Leveraging Deduplication to Streamline Information Management – From ROT Clean Up to eDiscovery

By Ed Moke

Whether you’re undertaking a data profiling project to understand the data across the enterprise, preserving legacy data from backup tapes, or collecting data for an eDiscovery event, the ability to identify and manage duplicate content is extremely important and powerful to the success of any of these initiatives.

Why Deduplication Matters?

Many tools use deduplication to filter and cull irrelevant data. Duplicates can represent up to 30% of what exists on corporate networks and up to 95% on legacy backups. Many tools use very simplistic metadata analysis, which can easily miss large volumes of content making the discovery and classification task more complex and time consuming. Without comprehensive and customizable deduplication technology your task of finding and managing data to support migration and governance will be complex.

Index Engines provides comprehensive and flexible deduplication features.
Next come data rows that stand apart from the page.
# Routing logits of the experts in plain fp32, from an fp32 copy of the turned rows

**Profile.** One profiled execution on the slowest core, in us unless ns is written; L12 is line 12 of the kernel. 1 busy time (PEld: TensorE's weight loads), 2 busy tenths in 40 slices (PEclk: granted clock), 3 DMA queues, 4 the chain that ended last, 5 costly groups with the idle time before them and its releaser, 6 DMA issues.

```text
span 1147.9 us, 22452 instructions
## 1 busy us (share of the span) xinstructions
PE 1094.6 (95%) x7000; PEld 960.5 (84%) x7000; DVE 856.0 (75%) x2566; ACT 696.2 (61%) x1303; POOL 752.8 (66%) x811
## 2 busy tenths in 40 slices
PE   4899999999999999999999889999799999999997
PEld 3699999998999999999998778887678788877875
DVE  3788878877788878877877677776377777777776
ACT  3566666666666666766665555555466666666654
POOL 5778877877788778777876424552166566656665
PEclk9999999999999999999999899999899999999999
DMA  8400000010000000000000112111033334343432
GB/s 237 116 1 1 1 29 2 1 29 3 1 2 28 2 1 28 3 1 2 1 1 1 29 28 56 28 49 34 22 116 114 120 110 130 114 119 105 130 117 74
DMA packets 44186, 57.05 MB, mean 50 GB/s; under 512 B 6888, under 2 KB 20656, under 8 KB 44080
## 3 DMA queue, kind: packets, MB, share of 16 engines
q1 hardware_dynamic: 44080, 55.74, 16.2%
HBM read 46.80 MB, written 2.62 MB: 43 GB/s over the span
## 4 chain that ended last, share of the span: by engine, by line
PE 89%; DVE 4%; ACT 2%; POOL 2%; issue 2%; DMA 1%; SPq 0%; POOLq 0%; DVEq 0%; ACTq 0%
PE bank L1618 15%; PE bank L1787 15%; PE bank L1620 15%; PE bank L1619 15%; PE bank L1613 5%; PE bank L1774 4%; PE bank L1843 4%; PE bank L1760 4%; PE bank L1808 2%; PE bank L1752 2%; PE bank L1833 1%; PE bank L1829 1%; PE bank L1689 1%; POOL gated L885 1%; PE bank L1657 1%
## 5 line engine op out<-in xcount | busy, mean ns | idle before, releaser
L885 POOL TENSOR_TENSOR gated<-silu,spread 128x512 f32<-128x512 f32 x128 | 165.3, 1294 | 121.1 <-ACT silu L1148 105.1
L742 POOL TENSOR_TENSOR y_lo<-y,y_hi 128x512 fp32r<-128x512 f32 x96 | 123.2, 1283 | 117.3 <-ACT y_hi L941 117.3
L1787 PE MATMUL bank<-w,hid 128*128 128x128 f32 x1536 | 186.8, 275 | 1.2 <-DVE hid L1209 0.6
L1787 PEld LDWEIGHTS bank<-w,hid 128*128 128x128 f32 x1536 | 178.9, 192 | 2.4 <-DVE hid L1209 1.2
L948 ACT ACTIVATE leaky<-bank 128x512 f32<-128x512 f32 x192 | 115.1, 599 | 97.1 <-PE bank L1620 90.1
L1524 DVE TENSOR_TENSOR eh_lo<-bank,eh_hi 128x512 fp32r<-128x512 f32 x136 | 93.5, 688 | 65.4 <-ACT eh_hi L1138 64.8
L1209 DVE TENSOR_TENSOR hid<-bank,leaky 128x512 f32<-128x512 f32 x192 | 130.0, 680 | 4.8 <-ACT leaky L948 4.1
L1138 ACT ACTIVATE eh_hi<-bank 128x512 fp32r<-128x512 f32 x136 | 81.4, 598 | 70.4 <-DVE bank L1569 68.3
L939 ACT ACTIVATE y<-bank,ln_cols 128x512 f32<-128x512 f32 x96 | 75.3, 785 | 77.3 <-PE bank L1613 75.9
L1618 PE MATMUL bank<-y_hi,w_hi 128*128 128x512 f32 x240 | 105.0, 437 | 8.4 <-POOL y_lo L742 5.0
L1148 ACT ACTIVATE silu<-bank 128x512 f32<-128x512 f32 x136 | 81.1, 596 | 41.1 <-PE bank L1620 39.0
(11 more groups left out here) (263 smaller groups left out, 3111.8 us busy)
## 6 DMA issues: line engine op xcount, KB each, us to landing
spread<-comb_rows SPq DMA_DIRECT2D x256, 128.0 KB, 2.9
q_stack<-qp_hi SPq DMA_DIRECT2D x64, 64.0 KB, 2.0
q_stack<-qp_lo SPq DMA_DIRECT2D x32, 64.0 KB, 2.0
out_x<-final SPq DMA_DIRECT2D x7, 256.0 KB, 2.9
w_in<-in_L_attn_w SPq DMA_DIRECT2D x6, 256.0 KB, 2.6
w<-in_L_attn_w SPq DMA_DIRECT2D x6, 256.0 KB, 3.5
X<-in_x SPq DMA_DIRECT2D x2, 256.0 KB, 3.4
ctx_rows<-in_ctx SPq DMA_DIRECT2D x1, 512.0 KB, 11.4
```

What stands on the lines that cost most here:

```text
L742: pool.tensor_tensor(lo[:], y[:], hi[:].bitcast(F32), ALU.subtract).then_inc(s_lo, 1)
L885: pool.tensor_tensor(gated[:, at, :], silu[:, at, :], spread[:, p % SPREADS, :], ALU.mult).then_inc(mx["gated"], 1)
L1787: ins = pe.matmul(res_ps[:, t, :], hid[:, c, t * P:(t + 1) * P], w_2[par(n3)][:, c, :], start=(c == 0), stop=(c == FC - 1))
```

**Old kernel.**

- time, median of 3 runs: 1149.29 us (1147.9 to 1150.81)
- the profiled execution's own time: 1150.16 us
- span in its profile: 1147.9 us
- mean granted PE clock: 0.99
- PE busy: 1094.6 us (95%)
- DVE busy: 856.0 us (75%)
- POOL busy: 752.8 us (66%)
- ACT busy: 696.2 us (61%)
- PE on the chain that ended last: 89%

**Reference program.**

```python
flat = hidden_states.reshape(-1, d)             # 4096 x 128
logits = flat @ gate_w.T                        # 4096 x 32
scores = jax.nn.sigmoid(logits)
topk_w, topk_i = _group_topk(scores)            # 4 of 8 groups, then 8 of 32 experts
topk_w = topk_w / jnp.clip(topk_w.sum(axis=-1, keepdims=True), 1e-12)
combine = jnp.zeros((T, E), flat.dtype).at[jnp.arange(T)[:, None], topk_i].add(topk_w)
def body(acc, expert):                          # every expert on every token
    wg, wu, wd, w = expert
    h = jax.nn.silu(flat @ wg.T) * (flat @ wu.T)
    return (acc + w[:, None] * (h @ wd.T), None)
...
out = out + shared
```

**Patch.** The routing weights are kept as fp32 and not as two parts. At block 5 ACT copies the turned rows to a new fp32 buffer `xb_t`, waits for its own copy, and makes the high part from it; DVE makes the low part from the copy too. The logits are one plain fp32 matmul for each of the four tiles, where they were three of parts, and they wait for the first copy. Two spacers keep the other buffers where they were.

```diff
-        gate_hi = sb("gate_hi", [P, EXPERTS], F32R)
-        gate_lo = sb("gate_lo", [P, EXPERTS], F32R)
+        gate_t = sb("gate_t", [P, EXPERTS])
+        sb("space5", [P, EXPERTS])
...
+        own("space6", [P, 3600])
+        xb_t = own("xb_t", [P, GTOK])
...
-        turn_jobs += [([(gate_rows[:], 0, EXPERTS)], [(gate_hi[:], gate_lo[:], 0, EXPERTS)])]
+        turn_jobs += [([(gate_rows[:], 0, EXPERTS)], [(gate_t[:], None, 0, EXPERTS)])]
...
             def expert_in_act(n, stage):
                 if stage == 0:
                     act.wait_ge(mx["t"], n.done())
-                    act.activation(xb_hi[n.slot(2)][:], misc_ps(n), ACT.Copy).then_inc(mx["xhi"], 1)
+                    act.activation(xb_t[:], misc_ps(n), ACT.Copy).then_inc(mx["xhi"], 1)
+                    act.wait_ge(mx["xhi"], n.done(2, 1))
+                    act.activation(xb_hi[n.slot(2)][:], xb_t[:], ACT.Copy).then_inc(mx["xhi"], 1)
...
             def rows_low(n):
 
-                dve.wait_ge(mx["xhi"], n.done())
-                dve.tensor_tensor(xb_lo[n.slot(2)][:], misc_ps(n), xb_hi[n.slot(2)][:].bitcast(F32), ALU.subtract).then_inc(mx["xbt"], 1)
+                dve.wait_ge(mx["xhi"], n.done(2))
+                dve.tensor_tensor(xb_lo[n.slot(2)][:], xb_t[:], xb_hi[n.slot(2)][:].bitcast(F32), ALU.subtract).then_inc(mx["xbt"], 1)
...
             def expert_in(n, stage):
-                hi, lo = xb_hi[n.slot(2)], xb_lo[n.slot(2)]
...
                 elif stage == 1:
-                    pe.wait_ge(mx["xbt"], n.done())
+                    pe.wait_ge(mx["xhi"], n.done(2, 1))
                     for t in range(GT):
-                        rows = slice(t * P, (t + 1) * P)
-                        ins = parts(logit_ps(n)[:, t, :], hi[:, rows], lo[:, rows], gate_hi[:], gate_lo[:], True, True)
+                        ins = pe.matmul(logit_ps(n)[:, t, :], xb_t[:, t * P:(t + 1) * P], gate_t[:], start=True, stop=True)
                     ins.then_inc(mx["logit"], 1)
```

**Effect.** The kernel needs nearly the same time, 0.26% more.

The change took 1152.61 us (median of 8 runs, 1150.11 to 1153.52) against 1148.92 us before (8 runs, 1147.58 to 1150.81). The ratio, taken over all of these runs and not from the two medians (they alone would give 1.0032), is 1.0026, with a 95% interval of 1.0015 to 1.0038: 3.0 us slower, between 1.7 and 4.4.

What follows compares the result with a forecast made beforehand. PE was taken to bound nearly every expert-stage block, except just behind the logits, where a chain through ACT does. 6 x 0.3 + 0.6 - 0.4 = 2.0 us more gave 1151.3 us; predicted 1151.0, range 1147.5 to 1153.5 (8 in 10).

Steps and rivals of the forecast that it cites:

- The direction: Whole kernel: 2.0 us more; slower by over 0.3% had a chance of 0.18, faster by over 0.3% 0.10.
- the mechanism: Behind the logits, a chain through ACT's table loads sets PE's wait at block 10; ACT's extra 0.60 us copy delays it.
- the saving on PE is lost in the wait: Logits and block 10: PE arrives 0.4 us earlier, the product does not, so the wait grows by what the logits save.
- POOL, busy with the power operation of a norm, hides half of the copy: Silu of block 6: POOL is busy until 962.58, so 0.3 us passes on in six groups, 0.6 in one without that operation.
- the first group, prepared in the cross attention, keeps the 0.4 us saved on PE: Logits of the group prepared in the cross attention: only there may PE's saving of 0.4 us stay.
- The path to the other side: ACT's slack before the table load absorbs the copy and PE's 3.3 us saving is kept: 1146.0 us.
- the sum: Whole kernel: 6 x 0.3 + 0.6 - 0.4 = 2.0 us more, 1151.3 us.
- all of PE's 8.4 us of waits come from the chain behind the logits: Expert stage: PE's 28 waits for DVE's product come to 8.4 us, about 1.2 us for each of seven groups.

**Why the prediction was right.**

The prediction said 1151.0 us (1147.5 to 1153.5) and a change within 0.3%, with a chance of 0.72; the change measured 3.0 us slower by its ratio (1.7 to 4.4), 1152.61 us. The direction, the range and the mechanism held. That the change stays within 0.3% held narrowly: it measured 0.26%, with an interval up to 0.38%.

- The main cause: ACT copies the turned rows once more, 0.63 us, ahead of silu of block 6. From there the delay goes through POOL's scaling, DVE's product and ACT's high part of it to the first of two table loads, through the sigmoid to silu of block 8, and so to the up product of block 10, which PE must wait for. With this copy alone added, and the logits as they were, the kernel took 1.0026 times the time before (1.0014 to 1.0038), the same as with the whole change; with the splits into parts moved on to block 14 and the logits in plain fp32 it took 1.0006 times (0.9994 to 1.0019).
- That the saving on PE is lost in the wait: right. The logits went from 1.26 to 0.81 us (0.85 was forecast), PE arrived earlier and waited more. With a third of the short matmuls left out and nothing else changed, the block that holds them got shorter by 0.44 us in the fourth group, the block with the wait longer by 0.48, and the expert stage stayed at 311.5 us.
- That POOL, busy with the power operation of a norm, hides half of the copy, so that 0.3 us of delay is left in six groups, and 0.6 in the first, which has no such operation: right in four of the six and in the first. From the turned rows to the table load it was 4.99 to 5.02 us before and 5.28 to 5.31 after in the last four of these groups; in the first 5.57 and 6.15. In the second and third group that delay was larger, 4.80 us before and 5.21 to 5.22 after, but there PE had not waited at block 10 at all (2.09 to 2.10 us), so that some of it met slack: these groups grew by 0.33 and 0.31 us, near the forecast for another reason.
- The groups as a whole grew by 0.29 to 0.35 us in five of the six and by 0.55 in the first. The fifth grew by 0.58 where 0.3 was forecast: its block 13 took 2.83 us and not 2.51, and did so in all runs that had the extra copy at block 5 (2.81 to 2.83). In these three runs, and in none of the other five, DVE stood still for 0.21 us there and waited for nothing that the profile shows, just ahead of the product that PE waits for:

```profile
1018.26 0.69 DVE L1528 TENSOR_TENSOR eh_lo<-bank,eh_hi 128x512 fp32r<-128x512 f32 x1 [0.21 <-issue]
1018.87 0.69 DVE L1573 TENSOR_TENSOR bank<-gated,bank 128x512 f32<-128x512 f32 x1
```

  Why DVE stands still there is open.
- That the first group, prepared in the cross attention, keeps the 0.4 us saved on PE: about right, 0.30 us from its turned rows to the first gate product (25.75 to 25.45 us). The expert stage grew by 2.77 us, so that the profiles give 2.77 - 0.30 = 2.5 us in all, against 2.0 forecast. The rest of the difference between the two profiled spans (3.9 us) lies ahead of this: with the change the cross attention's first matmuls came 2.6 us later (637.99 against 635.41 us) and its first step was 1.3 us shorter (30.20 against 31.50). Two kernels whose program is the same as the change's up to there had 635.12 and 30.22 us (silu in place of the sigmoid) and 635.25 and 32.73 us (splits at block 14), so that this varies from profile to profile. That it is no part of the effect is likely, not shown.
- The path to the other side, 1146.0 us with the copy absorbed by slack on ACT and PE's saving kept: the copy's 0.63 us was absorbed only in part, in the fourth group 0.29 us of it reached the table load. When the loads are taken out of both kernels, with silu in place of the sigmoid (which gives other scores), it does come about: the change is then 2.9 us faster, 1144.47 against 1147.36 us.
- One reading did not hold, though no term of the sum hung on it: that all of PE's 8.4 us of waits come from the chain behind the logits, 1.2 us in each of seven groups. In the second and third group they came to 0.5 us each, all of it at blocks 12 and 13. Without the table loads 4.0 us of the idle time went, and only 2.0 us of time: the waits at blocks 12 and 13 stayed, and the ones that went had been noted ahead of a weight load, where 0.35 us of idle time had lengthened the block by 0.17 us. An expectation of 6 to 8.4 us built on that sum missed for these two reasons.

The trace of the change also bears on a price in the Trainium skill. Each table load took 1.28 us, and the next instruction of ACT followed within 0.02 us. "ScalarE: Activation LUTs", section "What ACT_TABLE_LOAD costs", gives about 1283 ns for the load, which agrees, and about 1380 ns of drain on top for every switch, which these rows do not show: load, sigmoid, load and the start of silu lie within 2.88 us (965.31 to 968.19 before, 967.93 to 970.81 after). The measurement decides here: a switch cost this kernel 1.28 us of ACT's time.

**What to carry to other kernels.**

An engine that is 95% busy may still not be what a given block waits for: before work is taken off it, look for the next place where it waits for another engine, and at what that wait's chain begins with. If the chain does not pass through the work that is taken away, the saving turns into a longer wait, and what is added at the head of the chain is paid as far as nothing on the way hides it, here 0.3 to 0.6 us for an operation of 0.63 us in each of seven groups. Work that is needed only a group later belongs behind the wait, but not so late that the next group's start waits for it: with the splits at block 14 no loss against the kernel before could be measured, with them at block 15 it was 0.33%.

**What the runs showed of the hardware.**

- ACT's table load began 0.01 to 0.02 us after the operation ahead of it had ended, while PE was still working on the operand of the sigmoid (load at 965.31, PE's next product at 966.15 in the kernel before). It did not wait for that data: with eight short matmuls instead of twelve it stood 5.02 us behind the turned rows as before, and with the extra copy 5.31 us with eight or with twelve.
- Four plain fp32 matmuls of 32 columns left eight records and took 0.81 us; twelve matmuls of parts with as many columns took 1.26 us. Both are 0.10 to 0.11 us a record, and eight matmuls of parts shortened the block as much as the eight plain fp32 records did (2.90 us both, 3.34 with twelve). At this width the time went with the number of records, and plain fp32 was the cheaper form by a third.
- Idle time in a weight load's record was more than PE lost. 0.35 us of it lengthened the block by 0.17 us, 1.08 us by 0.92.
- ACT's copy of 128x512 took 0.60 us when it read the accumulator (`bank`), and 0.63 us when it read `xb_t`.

These features can adapt to the task at hand. In some cases it may be important to utilize metadata deduplication, while others the use of more comprehensive MD5 hashing is required. Either way Index Engines provides deduplication options to support the task at hand.

Configuring the Deduplication Method

Index Engines deduplication functionality is fully customizable and empowers users to adapt the deduplication method to a specific workflow. To start, let’s first talk about the various properties that can be used to identify duplicates and how Index Engines implements those methods.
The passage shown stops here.